In the village of Mayquetia, (pronounced Micatia,) distant a few miles from the port of La Guayra, there lived during the presidency of Boliyar, an old Spaniard, named Pedro Alfarez. He was a

native of Old Castile, and possessed all the pride and indolence which characterize his countrymen. Though but the owner of a small hacienda, which afforded but a scanty subsistence for himself and family, he was never tired of talking boastfully to any that would listen to him, of the antiquity of his family, which was founded as he alleged, by Don Alphonso de Alfarez, one of the few immortal heroes, who with Pelagio at their head, so nobly defended their country against the Moors. His neighbors however, thought that he had better attend to his farm and let his ancestors alone, for as they told him they were doubtless very good people but that they never would put a rial in his pocket. His wife Margarita was a bustling dame, who attended to her household affairs and cared not a maravedi for the great Alphonso. His daughter Olivia was the pride of the village, she was indeed worthy to compare with the proudest of Spain's dark glancing daughters, her hair hung in glossy jet black ringlets about her face, her piercing eye, now shining with intense brilliancy, and now dimmed by the long silken lashes which surrounded them, shot admiration into all beholders; a mouth seldom free from smiles, displaying teeth of pearly whiteness, add to all these a form of exquisite symmetry, and you have a picture of Olivia de Alfarez. It will be supposed and justly too, that so fair a damsel was not left to "blash unseen," she had turned the heads of half the young men in the village who did nothing all day, but compose rude verses, and nothing all night but sing them to the accompaniment of cracked guitars under her window, till her father swore, “by the great Pelagio," that he would shoot the next one who thus disturbed his rest.

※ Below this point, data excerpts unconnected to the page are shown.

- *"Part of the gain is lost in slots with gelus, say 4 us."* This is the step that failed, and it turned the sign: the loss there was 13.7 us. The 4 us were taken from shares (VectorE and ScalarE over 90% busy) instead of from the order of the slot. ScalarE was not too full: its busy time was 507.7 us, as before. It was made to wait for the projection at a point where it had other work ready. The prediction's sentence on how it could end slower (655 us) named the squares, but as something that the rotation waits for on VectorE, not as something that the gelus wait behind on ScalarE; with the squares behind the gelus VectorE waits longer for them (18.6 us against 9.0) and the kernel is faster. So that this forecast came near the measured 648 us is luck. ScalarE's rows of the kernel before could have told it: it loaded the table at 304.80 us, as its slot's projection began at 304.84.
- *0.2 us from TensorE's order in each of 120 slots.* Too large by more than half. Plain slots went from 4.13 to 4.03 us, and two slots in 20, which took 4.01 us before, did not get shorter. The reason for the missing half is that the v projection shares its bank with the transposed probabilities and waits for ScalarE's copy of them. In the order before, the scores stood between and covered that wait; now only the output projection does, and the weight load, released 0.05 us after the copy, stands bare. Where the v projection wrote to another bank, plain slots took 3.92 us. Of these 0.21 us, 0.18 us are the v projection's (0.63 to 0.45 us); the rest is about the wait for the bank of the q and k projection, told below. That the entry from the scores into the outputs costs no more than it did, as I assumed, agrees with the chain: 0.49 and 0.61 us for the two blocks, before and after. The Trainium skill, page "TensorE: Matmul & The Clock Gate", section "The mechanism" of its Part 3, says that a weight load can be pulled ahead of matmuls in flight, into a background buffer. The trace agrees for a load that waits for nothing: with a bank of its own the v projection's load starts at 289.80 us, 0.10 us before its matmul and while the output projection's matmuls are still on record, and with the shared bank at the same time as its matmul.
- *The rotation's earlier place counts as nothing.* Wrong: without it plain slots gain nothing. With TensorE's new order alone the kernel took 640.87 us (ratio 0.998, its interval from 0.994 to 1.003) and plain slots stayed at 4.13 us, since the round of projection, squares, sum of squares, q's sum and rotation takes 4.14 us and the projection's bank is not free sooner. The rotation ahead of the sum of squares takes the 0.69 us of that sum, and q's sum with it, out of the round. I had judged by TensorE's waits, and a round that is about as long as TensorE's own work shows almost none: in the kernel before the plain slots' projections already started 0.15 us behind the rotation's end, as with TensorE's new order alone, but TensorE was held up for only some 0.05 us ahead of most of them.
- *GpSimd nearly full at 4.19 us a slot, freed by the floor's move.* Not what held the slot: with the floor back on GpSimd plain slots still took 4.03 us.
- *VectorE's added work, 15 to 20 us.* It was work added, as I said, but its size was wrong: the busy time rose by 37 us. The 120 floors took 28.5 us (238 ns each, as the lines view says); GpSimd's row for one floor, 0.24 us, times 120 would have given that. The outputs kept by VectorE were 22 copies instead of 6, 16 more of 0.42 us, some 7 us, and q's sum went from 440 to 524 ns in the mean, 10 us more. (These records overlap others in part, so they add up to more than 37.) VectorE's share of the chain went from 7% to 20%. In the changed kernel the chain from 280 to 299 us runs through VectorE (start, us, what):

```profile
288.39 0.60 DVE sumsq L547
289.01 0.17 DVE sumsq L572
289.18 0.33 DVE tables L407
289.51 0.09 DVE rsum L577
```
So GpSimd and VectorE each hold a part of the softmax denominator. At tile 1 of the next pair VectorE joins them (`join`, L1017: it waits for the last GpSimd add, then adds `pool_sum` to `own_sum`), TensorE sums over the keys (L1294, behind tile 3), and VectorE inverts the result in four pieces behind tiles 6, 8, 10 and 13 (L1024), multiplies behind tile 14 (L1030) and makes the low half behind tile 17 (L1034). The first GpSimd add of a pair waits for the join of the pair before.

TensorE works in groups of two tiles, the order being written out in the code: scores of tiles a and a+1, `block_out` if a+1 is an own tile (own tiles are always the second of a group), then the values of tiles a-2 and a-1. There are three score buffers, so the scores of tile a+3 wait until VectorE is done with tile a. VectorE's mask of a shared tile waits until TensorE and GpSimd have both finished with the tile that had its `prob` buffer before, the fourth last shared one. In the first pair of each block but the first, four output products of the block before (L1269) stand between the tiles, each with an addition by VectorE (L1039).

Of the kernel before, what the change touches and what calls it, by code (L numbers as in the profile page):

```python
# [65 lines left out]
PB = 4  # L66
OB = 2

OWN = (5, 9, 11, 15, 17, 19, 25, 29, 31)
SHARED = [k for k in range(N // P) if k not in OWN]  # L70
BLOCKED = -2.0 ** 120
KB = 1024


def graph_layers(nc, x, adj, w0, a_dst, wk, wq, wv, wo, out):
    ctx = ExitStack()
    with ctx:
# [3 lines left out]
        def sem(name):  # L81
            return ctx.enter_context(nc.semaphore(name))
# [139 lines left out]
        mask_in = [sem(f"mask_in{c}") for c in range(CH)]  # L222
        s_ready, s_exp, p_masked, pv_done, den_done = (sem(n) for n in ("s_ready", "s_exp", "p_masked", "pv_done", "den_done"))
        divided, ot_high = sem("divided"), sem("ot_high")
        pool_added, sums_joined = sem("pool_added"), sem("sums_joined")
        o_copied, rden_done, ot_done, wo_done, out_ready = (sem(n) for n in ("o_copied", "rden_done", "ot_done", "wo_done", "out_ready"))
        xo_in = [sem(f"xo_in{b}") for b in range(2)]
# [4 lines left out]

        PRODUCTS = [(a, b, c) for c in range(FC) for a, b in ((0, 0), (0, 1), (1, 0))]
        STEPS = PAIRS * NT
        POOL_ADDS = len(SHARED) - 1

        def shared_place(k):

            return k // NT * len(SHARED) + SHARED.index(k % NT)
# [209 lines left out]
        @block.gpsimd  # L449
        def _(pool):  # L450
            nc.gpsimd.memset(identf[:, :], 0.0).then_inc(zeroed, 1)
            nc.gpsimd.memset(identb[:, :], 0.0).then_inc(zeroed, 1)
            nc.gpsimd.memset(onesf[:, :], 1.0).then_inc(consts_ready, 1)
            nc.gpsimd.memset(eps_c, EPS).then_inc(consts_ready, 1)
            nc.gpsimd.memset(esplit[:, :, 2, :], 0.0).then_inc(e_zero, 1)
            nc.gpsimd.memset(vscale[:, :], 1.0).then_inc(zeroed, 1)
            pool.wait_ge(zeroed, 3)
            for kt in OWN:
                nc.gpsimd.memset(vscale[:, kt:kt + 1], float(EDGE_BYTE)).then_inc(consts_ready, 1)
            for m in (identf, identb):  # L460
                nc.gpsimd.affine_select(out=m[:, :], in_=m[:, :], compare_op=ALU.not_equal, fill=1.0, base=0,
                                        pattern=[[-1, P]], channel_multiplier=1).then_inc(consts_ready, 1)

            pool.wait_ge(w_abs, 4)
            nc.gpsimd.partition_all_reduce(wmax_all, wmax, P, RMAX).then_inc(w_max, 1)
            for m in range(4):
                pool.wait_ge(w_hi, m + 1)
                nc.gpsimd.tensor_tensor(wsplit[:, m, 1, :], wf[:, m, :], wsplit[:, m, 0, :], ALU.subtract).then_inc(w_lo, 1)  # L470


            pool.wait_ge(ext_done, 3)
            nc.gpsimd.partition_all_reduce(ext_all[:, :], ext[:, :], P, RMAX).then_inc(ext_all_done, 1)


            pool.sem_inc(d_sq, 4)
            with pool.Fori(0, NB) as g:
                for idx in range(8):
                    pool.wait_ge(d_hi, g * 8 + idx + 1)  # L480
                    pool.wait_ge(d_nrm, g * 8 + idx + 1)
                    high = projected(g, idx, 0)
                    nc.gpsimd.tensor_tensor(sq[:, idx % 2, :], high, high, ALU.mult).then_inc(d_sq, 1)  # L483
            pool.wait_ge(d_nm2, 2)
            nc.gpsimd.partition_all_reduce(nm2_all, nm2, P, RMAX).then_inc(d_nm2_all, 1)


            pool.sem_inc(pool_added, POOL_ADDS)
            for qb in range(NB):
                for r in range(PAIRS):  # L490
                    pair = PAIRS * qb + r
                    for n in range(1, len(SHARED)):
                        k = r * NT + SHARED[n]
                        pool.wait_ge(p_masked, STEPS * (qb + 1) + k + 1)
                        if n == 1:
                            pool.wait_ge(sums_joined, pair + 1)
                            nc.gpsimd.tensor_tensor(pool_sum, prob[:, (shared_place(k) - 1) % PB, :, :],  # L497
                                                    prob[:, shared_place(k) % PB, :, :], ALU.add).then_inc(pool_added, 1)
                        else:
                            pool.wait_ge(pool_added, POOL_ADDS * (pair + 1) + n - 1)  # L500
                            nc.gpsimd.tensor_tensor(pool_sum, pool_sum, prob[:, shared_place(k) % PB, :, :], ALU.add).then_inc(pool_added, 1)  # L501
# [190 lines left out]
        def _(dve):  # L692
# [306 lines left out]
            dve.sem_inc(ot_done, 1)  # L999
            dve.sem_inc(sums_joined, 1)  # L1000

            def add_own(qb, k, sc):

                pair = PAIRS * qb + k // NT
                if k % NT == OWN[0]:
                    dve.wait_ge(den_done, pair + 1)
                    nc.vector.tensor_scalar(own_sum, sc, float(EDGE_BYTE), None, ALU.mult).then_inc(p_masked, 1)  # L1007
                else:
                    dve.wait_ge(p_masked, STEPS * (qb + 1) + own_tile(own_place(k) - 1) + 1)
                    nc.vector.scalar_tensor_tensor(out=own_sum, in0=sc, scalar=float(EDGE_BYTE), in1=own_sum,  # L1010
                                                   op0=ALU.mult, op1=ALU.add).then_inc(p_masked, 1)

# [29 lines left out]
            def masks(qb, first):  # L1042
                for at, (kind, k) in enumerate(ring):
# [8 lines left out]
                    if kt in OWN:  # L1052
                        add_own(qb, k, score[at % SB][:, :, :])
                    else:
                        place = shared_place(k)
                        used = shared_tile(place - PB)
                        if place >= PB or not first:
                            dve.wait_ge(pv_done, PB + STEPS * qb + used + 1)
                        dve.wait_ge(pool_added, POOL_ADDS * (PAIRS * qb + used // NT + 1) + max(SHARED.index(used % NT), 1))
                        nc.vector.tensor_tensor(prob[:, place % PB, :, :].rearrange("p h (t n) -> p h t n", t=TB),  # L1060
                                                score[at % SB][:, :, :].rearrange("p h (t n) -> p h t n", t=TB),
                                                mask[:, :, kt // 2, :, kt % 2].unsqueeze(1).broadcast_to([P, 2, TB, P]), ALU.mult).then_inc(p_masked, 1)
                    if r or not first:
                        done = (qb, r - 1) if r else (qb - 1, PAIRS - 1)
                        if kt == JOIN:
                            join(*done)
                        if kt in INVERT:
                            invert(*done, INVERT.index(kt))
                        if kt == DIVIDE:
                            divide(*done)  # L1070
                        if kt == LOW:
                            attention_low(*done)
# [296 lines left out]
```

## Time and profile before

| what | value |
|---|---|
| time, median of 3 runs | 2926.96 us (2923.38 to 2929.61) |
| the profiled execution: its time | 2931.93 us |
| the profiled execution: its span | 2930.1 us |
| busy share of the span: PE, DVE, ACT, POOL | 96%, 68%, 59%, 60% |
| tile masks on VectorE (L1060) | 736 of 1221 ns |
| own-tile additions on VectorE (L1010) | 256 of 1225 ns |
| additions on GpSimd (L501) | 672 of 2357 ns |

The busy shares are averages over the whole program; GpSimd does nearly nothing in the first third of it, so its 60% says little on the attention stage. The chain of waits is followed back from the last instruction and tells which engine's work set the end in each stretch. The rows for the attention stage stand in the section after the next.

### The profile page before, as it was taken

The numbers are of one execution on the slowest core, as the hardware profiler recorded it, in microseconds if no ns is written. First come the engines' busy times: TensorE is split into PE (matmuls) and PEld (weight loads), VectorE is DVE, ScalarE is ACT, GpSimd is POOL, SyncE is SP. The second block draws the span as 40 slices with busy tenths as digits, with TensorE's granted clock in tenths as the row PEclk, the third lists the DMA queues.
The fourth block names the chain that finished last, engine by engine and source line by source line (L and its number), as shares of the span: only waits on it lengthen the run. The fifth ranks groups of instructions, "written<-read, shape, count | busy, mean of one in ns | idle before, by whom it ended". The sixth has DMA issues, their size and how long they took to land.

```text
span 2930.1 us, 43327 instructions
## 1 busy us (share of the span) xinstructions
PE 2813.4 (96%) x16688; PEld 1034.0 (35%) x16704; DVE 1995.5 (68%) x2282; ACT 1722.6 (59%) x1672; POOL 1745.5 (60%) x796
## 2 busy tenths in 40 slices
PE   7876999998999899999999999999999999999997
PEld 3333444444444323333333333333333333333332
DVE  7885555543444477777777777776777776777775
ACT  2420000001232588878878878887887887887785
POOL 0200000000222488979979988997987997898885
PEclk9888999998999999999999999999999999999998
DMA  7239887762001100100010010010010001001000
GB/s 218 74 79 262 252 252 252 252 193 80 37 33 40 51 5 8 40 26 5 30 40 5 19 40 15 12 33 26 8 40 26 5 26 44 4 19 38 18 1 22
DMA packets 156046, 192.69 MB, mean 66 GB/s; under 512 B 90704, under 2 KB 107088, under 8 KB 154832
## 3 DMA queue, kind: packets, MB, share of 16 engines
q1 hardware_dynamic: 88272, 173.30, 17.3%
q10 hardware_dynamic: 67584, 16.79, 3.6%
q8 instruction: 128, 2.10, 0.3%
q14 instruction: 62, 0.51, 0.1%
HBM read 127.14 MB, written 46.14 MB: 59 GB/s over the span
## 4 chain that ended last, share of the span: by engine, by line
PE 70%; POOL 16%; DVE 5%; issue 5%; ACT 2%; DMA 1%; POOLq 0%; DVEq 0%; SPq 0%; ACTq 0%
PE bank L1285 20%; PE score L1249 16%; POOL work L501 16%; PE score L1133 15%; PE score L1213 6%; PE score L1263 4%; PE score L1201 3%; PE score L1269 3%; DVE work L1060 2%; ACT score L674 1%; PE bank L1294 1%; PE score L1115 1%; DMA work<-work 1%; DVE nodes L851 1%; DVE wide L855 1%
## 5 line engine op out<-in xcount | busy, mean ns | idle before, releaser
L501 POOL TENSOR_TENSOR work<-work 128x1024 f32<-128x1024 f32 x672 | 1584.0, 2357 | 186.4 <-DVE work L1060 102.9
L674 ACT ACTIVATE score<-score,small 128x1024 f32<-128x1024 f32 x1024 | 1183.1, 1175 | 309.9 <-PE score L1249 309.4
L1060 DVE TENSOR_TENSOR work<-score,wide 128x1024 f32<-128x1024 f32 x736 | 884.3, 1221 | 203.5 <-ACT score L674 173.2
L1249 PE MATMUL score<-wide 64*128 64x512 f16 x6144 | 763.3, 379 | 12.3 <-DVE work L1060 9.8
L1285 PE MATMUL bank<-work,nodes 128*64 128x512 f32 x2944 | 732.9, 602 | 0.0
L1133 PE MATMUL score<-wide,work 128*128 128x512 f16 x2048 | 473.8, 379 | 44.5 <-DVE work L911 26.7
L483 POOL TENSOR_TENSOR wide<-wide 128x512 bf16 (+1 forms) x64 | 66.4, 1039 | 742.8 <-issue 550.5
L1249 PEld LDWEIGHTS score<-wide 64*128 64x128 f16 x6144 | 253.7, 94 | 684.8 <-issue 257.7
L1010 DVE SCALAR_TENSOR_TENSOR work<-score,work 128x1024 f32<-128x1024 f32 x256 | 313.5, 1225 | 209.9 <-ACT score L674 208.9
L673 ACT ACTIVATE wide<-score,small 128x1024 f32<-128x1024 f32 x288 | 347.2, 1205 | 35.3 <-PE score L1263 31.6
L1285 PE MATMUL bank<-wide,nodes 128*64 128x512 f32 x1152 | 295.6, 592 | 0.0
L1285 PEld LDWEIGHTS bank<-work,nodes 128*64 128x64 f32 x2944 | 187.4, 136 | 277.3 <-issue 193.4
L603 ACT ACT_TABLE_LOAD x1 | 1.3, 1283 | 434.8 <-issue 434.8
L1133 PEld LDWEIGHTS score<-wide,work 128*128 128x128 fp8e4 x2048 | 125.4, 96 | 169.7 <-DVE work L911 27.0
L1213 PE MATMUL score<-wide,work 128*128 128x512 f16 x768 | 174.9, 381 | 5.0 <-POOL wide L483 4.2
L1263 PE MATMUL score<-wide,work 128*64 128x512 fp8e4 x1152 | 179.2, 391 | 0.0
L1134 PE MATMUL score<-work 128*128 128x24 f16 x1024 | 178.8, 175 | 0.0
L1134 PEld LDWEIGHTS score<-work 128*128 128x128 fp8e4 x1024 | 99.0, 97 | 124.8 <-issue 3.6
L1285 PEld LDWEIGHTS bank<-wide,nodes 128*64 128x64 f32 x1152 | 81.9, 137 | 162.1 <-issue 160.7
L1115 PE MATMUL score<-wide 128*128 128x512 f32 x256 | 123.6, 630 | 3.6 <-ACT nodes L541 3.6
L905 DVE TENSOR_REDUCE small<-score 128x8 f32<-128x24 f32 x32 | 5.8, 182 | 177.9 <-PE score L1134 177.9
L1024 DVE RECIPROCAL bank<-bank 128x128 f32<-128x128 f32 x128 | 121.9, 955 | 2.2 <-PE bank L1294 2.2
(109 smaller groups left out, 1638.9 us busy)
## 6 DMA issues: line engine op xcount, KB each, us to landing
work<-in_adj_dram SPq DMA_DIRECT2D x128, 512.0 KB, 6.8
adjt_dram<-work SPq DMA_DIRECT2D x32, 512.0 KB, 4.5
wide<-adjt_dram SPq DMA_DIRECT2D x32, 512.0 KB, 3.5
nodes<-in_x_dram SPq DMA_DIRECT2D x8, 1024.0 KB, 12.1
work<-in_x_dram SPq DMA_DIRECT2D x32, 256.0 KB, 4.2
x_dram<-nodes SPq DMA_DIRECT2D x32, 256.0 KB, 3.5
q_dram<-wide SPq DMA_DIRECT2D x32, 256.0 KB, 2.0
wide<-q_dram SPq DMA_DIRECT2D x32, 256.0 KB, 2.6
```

It rarely happens that a maiden remains long insensible to the attractions of some one among so many admirers. Love soon found a dwelling in her heart and Claudio de los Rios, became the object of her devoted affection, Claudio was only a poor arriero, (Muleteer,) but though poor, he possessed as true and honest a heart as ever beat. He was the first in the village, in all trials of strength and activity, the admiration of all the belles of the place, ever ready to help a friend, and moreover had the finest mules in the country. He was a great favorite too with old Alfarez. There he would sit whole evenings listening to the details of the wars of the great Pelagio, his eyes fixed on Olivia all the time, piously wishing Don Pelagio Alphonso and the other worthies at the d).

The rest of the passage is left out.